Extracted data entries:
§ §

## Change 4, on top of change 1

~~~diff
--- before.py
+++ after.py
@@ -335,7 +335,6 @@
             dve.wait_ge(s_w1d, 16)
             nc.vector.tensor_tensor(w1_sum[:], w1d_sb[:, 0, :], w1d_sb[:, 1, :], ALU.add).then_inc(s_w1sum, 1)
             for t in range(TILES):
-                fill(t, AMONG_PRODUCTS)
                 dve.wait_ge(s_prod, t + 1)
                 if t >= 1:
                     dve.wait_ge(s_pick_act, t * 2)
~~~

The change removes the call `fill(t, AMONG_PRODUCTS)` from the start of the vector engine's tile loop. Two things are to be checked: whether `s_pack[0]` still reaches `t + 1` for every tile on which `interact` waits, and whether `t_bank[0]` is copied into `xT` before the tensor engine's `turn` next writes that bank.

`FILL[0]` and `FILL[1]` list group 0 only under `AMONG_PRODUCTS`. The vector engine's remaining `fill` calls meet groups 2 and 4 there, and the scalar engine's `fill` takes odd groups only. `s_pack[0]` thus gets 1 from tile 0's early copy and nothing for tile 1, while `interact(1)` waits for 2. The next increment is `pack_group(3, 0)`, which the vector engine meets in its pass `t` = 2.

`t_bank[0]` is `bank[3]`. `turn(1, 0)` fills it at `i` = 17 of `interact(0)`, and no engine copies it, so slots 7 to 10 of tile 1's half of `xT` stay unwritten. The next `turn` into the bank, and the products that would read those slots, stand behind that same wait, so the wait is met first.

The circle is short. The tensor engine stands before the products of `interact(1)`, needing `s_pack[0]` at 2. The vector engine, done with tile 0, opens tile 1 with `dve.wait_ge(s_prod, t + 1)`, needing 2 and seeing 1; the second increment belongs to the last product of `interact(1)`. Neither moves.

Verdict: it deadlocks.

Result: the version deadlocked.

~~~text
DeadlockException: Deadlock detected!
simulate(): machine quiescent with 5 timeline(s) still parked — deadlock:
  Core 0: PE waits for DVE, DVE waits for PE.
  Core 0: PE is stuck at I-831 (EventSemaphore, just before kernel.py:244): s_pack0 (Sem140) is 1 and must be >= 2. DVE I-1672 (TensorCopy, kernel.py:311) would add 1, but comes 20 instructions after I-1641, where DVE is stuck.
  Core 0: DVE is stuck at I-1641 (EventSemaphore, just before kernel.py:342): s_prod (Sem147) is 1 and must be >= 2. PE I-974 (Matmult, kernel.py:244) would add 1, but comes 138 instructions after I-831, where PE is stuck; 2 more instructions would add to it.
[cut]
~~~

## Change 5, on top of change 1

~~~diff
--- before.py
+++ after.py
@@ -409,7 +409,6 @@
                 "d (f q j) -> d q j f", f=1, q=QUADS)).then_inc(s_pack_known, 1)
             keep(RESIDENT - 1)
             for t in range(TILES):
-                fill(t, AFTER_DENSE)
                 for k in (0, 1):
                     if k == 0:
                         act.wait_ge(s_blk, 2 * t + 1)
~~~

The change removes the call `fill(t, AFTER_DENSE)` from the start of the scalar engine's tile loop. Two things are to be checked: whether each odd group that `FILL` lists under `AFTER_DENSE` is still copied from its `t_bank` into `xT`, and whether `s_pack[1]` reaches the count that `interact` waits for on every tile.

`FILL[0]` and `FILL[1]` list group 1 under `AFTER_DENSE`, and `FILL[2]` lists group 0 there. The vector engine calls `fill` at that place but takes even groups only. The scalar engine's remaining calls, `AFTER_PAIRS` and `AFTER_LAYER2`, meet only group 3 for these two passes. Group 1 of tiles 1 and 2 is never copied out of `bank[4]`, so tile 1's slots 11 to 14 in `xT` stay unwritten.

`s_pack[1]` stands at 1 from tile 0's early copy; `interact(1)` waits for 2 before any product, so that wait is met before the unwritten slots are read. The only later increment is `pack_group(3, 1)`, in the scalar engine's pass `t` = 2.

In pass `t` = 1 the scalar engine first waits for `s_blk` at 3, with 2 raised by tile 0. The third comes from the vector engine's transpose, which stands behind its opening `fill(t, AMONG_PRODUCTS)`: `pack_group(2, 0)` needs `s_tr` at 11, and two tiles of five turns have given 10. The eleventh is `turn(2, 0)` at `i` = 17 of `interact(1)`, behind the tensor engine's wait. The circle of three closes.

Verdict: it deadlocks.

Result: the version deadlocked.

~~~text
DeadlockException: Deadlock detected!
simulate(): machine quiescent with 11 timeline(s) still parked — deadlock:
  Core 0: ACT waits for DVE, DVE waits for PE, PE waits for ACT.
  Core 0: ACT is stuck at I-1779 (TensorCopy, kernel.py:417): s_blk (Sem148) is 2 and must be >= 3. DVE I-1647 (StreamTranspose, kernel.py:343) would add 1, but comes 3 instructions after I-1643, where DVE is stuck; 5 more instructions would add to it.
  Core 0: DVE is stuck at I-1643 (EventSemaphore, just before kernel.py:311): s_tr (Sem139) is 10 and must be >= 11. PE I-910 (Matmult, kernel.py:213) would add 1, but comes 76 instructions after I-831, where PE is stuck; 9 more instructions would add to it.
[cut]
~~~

§ §

WORK REQUEST. Repeat the data word for word, starting at its first line and stopping after the line that contains "dve.wait_ge(s_pick_act, t *".

REPLY.
## Change 4, on top of change 1

~~~diff
--- before.py
+++ after.py
@@ -335,7 +335,6 @@
             dve.wait_ge(s_w1d, 16)
             nc.vector.tensor_tensor(w1_sum[:], w1d_sb[:, 0, :], w1d_sb[:, 1, :], ALU.add).then_inc(s_w1sum, 1)
             for t in range(TILES):
-                fill(t, AMONG_PRODUCTS)
                 dve.wait_ge(s_prod, t + 1)
                 if t >= 1:
                     dve.wait_ge(s_pick_act, t * 2)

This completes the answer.